Albert Gubay one use

Albert Gubay

Albert Gubay, who founded Kwik Save and built up a property empire, has died aged 87.

A devout Roman Catholic, Gubay made headlines in 2010 when he used 98% of his fortune, some £470m, to start a charitable foundation. He also revealed that as a young man he made a pact with God to hand over half his fortune to the Church if he ever became rich.

“One Saturday, I didn’t know where the next penny was coming from and I lay on my bed and I had this conversation with God,” he told RTE in 2009. “I said ‘God, help me and whatever I make over the years of my life, when I die, half will go to the church’.

In recognition of his generosity, he was made a papal Knight Commander with Star of the Sacred Equestrian Order of St Gregory the Great by Pope Benedict XVI in 2011.
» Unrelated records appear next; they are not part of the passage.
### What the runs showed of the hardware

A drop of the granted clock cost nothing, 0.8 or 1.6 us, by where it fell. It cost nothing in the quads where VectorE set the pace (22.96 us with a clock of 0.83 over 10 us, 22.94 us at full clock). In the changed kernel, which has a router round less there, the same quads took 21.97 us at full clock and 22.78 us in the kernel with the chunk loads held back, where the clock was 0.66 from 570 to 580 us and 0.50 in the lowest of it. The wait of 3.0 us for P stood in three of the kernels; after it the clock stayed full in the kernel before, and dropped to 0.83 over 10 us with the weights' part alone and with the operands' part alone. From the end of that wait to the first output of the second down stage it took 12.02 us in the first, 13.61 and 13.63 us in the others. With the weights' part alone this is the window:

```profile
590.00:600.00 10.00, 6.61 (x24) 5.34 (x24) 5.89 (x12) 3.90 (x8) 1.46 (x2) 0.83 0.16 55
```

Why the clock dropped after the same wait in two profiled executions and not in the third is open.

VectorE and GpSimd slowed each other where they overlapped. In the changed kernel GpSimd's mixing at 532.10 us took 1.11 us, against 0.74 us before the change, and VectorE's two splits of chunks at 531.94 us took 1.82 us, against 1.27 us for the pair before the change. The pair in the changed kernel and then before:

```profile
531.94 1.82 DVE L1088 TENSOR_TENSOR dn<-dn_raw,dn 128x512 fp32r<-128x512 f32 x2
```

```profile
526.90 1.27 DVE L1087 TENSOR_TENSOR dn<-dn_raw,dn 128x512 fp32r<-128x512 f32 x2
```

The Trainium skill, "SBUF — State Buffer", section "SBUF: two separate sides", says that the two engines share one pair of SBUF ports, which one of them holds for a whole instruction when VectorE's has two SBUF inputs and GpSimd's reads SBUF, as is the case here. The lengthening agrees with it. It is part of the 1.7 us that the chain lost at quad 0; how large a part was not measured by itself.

His business, the Derwent Group, said: “It is with the greatest sadness that we have to announce the death of our founder Albert Gubay on 5 January 2015. He had been ill for some time, but happily his close family were with him at the end. In due course more information will be supplied regarding his life, his legacy and the future of The Derwent Group, but for now all our thoughts are with his wife Carmel, his children and grandchildren.”

Born in Rhyl to an Irish mother and Iraqi Jewish father, Gubay started off selling sugar-free confectionery amid rationing following the Second World War. He set up Value Foods in Prestatyn in 1959 before founding Kwik Save in 1965. He went on to sell the supermarket chain for £14 million in 1973.

He then founded the Total Fitness network of gyms, which he sold in 2004 for £70m, and focused on building a property empire, largely in the North of England.

His charitable foundation will generate at least £20m every year to good causes.